One-time pads are sometimes used to encrypt important diplomatic communications, but they're not practical for most communications because of the difficulty of key distribution. (For each possible pair of users who might wish to communicate, a key has to be generated and distributed to those users; the key must be longer than all the messages they might wish to exchange.) One-time pads must never be reused. Most of the successful cryptographic attacks against these systems have involved operators attempting to reuse old pads.

Modern military communications equipment is often equipped with a long list of keys, up to several hundred. This may allow secure communications for up to a period of years. The keys reside with the unit and are never transmitted, but indexing messages communicate to the receiving system which of the keys it should start with, and how the keys increment thereafter. These units also come with instructions to operators instructing them to never leave the unit out of the care of the cleared person. An "overrun" command allows emergency erasure of the keys in the event the unit appears about to fall into untrusted or enemy hands.

7.2.6. End-to-End and Link Encryption

There are two basic communications levels at which encryption can be performed. With end-to-end encryption (sometimes called off-line encryption), a message is encrypted when it is transmitted and is decrypted when it is received. The network may not even need to be aware that the message is encrypted. This type of encryption may sometimes be selected as an option by the user. The message remains encrypted through the entire communications process, from start to finish. This has the advantage of not depending on secure waypoints at every stage in the message path. This is the principle used by tunnel-style message encryption systems such as SSL, or TLS as it is known today.

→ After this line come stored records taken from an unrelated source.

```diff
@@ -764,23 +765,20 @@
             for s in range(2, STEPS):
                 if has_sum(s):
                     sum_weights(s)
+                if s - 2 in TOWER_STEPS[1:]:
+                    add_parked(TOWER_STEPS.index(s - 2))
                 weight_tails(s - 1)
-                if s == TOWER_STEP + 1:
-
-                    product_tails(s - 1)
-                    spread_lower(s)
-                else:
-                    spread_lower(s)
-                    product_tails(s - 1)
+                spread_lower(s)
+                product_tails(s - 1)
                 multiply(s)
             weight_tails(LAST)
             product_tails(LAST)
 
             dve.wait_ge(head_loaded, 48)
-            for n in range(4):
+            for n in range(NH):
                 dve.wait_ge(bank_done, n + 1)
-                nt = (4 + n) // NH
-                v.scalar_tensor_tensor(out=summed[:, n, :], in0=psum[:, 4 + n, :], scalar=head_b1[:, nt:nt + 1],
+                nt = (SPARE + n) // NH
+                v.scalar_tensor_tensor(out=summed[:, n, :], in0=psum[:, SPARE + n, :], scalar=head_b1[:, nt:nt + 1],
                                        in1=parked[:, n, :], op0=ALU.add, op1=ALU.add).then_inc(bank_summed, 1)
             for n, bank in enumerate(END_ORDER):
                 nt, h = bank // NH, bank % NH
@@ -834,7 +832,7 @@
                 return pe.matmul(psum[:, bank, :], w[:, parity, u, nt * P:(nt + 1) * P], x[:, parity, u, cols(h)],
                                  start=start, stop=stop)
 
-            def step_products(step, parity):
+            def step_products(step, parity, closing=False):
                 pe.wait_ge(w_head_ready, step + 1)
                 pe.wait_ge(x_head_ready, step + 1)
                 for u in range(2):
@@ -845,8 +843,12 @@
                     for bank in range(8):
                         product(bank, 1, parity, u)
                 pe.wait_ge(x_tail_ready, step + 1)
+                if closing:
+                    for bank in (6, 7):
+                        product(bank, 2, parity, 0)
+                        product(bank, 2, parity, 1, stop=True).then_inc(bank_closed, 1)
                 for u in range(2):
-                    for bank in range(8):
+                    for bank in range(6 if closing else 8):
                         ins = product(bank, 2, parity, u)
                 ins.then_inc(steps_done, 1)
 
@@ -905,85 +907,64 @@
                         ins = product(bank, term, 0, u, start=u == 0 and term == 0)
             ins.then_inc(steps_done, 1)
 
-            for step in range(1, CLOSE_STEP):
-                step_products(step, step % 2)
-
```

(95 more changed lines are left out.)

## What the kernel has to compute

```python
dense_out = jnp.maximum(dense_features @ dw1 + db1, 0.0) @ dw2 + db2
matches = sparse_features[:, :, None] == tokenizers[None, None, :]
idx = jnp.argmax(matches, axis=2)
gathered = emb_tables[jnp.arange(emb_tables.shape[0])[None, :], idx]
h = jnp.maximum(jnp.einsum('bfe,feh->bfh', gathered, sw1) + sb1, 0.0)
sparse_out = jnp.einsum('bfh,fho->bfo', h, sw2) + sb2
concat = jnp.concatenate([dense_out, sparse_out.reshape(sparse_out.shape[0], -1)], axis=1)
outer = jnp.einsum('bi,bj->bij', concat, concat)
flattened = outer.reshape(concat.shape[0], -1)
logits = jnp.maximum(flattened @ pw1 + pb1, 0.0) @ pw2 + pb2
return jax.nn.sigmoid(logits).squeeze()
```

With link encryption (sometimes called online encryption), a message is encrypted when it is transmitted, but is decrypted and then encrypted again each time it passes through a network communications node. The message may therefore be encrypted, decrypted, and reencrypted a number of times during the communications process, and the message is exposed within each node. With link encryption, the encryption is performed just before the message is physically transmitted. Encryption is typically invisible to the user; it is simply part of the transmission process.

There are advantages and disadvantages to each method of encryption. Advantages of end-to-end encryption are as follows:

  • It is more flexible; the user may be able to encrypt only certain information, and each user can have a distinct key.

  • It makes key management and distribution easier.

  • It protects data from start to finish through the entire network.

  • It is more efficient; the network doesn't need to have any special encryption facilities.

Disadvantages of end-to-end encryption are as follows:

  • It may need to process some information (e.g., headers and routing information) in unencrypted form.

  • Each system needs to be able to perform the same kind of encryption.

  • It only secures the contents of a message, but does nothing to hide the fact that a message transmission has taken place.

Advantages of link encryption are as follows:

  • It is easier; the user doesn't need to take any action.

  • It is more convenient in a network that provides many nodes.

  • It doesn't compromise the entire network if a single key is compromised. Each pair of network nodes can use a distinct key.

  • It encrypts all information, including headers and routing information.

Disadvantages of link encryption are as follows:

  • Key distribution and management are more difficult because all nodes in the network must receive a key.

  • There are more points of vulnerability because the message is reduced to its original form several times along its path.